[ELI5] What is a Compression Scheme?


In data compression, what is the compression scheme?

In: 0

This might be the first time I am ever first to an ELI5, so I might be completely wrong and missing the question.

What I learned 30 years ago in college about jpeg compression is this…

If you have a picture, each pixel has a coordinate, like battle ships game, and a color. So starting top left at (0,0) it might be blue. The next pixel (1,0) might be blue too. The next (2,0) might be cyan. Etc thru an entire picture.

If we save the data as:

(0,0) blue

(0,1) blue

(0,2) cyan

(0,3) cyan

(0,4) blue and on and on, there would be lots of information to store.

But if we look at the array (which is the list of values), we might be able to group.

We could say

(0,0-1) blue

(0,2-4) cyan

Each time we can slice the data with a run of the same values, we can compress the information and save a small amount of data.

If you imagine a full picture, if you can find two pixels side by side with the same color, we can potentially drop a bit, and save on file size.

The scheme is the set of methods used to make the file smaller.

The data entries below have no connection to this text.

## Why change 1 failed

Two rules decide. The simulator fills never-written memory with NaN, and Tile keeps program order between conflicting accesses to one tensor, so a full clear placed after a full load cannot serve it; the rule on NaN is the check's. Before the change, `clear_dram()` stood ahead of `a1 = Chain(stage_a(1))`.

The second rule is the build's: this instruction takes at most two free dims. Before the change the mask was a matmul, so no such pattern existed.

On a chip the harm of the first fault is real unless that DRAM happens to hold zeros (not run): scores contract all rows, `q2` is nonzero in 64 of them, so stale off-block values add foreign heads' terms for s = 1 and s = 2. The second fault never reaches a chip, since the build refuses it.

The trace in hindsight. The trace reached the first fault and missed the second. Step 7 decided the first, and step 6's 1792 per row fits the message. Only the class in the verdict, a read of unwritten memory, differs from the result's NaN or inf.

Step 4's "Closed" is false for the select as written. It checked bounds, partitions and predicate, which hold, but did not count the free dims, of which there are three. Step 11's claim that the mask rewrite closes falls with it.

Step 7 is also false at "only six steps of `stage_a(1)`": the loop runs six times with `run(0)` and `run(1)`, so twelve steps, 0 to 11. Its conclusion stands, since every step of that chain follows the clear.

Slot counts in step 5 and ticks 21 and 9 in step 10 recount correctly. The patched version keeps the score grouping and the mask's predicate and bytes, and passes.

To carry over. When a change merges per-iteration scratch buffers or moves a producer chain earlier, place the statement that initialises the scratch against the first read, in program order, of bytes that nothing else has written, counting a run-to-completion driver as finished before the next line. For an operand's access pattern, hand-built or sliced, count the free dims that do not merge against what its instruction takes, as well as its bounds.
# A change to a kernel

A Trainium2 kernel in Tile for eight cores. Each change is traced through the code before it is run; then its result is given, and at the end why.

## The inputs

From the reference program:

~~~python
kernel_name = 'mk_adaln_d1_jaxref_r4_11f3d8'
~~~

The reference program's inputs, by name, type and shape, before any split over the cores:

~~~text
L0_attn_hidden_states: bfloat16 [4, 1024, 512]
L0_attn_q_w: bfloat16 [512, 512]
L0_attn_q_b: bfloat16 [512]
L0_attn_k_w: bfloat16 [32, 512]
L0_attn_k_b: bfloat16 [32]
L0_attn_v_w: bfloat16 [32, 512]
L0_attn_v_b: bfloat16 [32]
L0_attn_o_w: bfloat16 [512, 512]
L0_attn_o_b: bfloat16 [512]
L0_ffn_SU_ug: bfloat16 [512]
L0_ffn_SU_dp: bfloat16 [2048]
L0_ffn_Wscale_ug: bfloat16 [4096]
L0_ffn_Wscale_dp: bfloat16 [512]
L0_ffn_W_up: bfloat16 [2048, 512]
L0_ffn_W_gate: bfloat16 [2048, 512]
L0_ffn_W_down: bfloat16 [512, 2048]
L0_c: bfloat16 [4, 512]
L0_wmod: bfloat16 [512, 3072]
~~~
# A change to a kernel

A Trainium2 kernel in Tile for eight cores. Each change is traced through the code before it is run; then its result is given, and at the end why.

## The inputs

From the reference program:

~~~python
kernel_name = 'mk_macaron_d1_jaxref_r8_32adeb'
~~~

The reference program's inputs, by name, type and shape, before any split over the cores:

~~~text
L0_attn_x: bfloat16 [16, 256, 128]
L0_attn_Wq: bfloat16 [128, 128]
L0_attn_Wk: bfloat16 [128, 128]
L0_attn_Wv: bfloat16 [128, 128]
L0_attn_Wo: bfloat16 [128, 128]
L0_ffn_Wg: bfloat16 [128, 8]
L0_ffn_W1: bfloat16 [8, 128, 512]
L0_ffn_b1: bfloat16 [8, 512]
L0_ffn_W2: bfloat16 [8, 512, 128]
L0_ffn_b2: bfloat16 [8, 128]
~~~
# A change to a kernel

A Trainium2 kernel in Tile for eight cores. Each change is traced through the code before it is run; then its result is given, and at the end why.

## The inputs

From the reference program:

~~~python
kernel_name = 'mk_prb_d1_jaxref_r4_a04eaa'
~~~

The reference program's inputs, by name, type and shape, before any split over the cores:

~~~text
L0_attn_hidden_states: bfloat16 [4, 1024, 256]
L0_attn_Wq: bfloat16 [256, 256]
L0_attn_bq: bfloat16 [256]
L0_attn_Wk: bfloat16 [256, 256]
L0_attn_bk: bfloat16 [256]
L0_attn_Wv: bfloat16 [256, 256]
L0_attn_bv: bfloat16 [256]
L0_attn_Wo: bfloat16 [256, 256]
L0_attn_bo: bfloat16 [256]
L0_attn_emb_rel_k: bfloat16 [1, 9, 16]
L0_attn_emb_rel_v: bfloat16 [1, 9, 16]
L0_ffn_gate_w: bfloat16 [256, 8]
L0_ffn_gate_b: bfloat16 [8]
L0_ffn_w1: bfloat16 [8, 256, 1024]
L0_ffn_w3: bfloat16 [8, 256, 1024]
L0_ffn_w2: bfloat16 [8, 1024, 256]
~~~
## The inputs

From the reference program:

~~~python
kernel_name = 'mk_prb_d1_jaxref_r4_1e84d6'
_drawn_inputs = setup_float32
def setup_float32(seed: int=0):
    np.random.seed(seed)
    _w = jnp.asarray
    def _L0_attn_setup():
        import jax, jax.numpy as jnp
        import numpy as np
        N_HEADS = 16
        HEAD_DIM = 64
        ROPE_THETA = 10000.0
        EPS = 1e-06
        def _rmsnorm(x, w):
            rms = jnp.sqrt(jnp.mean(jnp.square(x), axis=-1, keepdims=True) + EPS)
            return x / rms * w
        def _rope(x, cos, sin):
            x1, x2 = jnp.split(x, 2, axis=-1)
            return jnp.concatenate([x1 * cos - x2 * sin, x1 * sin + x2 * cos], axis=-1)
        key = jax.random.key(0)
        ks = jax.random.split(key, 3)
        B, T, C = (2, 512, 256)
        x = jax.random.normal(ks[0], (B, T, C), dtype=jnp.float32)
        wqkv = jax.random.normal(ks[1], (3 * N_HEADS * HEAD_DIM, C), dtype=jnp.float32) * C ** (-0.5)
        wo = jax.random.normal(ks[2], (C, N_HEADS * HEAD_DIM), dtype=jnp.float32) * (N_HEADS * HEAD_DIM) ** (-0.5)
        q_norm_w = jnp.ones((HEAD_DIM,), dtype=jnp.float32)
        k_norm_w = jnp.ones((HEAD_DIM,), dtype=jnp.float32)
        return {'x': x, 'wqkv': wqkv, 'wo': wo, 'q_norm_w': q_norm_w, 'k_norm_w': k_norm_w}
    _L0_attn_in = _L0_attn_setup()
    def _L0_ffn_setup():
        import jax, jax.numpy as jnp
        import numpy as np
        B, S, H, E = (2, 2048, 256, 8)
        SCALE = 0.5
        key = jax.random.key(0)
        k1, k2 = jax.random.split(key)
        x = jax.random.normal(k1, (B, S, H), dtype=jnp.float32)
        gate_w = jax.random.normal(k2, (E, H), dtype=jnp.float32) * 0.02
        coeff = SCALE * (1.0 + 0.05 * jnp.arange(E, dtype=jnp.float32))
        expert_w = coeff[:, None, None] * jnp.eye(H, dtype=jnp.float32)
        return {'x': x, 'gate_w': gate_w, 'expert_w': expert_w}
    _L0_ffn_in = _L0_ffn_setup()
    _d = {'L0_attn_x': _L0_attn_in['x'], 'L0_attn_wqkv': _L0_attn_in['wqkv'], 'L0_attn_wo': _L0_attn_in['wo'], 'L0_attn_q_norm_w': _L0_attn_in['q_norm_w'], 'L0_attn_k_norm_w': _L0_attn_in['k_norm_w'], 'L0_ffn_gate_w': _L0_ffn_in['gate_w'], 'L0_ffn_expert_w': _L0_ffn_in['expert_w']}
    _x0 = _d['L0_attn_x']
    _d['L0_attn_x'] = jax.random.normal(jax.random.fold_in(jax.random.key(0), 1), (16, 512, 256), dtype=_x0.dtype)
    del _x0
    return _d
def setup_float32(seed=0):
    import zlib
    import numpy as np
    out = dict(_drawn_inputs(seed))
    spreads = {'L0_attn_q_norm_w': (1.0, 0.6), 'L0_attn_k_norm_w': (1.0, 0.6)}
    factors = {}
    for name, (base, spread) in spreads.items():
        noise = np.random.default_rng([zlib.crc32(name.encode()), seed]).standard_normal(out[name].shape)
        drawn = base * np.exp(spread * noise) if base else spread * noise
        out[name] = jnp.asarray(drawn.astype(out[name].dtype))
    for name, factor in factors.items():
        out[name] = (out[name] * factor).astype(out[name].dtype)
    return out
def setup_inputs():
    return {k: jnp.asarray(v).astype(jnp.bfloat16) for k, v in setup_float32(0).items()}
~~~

For example, there’s “lossless” compression where the scheme looks for patterns or redundancies in the data such that it can represent them in a smaller form that, when uncompressed again, is bit-for-bit identical to the original file.

Examples of lossless compression are PNG images, ZIP archives and FLAC audio. What you put into them, you get exactly the same thing back out.


Then there are “lossy” compression schemes. Lossy schemes look for ways to throw away or generate an approximation of input data which will produce a different output that is hopefully just *not easily distinguishable* from the original.

For example, MP3 and AAC audio work by throwing away or smudging sounds that their “psychoacoustic model” thinks that you won’t be able to hear.

Video compression schemes like H.264 and VP9 work by looking for similarities and patterns within *and even* ***between*** frames of a video and fudging them in such a way that it isn’t very noticeable. They also tend to handle brightness/darkness (“luma”) and colors (“chroma”) in a biased way so that they can more heavily fudge certain differences in colors and shading that they think you can’t see.

A compression scheme is simply the method used to compress data. So DEFLATE, LZMA, RLE etc.

You will see the word “scheme” used all over IT, basically it’s analogous to “method”, “implementation”, “template”, “algorithm” etc.